Harta, Tahta, My Anna
Harta, Tahta, My Anna
Penulis: Daisy

1. Jangan pergi!

"Jangan pergi. Tetap di sini."

Genggaman tangan kekar lelaki yang tengah berbaring itu kian erat. Tangan mungil yang begitu lembut hanya pasrah membiarkan tautan terus terjadi, terlebih melihat banyak luka pada wajah dan beberapa bagian tubuh lainnya.

Kalimat yang sama terus berulang terdengar. Anna, perempuan yang begitu setia menemani hanya sesekali tersenyum ketika rintihan lelaki yang sudah beberapa hari berbaring di atas ranjangnya itu merasakan seperti sebuah bentuk kesakitan.

"Dia baik-baik saja?" tanya perempuan bertubuh kurus bernama Lusi yang duduk di samping putrinya, Anna.

Seperti yakin akan kondisi yang dialami oleh lelaki di depannya, Anna melirik sejenak sang ibu, lalu kembali menatap sosok yang masih meringis kesakitan. "Dia pasti akan baik-baik saja.
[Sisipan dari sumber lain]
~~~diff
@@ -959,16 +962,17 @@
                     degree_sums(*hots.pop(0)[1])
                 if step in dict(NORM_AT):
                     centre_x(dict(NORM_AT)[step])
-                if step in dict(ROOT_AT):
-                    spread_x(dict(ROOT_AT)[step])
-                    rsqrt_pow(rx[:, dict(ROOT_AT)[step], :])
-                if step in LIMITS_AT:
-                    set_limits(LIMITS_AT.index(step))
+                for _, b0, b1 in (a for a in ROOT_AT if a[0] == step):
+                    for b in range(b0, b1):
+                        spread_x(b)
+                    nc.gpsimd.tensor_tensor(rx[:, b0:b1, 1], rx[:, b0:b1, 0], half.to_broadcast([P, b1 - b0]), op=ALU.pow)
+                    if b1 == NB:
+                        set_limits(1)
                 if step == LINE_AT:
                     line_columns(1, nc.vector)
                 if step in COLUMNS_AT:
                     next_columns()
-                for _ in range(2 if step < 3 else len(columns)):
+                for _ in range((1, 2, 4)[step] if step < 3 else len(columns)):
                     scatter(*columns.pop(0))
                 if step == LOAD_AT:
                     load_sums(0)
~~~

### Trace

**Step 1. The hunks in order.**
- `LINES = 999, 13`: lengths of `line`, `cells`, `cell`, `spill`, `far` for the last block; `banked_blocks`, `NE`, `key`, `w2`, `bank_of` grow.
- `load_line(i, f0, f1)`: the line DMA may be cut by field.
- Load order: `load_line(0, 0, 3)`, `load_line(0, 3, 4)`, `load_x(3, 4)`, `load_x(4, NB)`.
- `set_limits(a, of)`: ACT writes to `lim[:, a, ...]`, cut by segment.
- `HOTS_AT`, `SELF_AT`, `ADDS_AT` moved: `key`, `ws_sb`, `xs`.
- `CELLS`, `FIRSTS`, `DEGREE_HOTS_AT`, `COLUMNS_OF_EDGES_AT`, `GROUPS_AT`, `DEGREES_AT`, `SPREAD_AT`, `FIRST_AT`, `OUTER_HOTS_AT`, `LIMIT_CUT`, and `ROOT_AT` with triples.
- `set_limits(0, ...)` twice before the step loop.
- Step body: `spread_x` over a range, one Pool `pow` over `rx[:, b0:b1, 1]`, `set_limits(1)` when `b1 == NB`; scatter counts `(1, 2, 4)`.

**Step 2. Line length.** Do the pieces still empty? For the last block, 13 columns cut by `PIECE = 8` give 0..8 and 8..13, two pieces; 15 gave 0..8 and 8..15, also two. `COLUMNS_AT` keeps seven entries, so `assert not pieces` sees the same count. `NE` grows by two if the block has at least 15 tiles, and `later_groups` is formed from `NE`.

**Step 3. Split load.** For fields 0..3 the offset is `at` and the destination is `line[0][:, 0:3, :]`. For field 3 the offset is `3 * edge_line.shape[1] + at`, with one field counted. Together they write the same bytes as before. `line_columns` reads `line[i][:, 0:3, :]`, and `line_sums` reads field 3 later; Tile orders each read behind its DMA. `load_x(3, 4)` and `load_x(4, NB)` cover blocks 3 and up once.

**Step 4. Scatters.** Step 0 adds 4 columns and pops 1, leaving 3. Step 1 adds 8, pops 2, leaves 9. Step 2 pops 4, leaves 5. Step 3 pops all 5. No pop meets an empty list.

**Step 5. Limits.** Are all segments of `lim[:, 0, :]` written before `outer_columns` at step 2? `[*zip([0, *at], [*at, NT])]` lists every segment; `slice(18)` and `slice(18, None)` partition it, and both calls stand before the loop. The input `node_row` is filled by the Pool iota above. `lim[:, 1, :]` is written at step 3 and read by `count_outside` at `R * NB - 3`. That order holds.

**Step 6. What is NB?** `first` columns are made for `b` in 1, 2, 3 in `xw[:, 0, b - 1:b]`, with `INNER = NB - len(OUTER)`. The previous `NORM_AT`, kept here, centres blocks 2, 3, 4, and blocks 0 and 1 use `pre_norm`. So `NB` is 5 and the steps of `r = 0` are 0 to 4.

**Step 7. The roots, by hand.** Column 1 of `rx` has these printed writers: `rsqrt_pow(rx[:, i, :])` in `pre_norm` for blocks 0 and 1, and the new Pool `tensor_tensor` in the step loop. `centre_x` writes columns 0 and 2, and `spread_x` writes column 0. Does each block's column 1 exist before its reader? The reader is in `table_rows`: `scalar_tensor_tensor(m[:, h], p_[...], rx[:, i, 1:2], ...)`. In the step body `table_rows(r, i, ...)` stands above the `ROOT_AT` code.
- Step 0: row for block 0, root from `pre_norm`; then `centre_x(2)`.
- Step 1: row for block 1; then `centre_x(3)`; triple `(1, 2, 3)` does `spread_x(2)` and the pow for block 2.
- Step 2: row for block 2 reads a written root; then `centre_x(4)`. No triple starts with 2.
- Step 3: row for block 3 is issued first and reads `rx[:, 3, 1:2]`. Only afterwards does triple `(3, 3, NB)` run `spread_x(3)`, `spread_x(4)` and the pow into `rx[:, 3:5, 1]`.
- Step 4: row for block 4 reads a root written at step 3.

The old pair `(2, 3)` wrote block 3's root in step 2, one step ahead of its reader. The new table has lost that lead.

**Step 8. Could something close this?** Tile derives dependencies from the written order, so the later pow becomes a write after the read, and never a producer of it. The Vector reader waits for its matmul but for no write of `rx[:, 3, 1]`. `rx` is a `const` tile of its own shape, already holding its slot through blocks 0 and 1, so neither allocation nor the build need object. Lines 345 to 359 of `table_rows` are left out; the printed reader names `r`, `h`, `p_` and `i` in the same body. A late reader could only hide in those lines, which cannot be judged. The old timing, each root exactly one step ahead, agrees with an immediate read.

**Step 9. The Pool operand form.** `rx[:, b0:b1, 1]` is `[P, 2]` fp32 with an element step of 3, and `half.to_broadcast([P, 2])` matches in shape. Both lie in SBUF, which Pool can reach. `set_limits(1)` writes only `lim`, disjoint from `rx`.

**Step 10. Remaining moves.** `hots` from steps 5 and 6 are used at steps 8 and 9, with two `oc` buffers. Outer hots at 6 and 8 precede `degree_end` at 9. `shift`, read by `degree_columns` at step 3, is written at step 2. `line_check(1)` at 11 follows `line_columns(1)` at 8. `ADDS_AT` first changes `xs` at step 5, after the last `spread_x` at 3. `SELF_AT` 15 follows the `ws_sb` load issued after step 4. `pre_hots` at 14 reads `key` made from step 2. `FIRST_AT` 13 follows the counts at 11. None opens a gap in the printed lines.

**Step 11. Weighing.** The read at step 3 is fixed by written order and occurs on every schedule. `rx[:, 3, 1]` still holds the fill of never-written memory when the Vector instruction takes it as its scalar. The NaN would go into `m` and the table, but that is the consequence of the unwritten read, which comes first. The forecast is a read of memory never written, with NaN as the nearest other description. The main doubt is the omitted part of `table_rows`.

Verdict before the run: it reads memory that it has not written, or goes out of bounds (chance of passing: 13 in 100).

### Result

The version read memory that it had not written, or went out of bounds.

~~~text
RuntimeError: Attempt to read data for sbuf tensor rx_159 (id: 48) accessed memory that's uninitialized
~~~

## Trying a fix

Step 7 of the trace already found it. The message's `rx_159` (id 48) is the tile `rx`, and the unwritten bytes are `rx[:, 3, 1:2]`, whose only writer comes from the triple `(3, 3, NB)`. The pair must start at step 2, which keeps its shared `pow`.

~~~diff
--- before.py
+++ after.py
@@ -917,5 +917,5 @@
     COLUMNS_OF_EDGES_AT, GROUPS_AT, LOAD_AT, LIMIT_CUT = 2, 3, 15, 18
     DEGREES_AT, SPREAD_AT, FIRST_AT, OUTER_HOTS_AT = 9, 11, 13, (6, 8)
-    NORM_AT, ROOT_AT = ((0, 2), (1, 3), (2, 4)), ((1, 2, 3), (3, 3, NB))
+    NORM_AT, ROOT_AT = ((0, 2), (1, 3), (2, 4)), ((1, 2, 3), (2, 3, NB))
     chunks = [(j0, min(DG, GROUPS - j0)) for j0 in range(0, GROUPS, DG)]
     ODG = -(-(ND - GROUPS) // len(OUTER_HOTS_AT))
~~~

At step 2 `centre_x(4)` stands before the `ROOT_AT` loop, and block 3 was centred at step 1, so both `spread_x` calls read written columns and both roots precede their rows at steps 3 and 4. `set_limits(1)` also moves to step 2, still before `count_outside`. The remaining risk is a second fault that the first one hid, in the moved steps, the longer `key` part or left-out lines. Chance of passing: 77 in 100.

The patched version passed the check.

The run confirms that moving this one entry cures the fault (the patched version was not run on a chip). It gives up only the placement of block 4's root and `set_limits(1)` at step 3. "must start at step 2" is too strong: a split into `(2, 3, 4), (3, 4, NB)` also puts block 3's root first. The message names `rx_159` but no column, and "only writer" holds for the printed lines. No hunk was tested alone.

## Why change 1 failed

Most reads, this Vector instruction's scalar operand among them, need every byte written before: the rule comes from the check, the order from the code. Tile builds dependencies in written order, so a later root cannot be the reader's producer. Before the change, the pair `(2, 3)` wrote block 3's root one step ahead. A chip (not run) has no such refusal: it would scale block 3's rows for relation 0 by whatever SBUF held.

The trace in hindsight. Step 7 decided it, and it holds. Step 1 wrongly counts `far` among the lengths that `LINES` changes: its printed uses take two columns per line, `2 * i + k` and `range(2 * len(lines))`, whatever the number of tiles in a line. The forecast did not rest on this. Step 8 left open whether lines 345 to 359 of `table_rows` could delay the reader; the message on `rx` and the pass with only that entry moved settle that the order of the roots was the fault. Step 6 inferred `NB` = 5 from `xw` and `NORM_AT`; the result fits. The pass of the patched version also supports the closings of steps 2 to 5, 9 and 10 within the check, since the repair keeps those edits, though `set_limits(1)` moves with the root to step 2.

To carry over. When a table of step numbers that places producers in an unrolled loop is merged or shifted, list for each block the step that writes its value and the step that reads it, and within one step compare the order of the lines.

Aku rasa dia hanya trauma karena sakitnya," jawabnya.

"Apa tidak sebaiknya dia dibawa ke rumah sakit saja, Ann? Lukanya banyak."

"Uang dari mana, Buk? Kita bisa membawanya, tapi rumah sakit tidak akan memberikan perawatan secara cuma-cuma untuk kita. Kita bisa membawanya pergi, tapi kemungkinan tidak akan membawanya kembali dalam keadaan lebih baik. Kita akan tunggu dia sadar agar mengatakan di mana keluarganya, itu akan lebih mudah sepertinya."

"Lapor polisi saja."

Anna menoleh pada Lusi dengan tatapan yang sama, tatapan yang dipenuhi keinginan untuk memahami semua keputusan yang ia ambil.

"Buk, kantor polisi di sini jauh. Kita harus ke kota."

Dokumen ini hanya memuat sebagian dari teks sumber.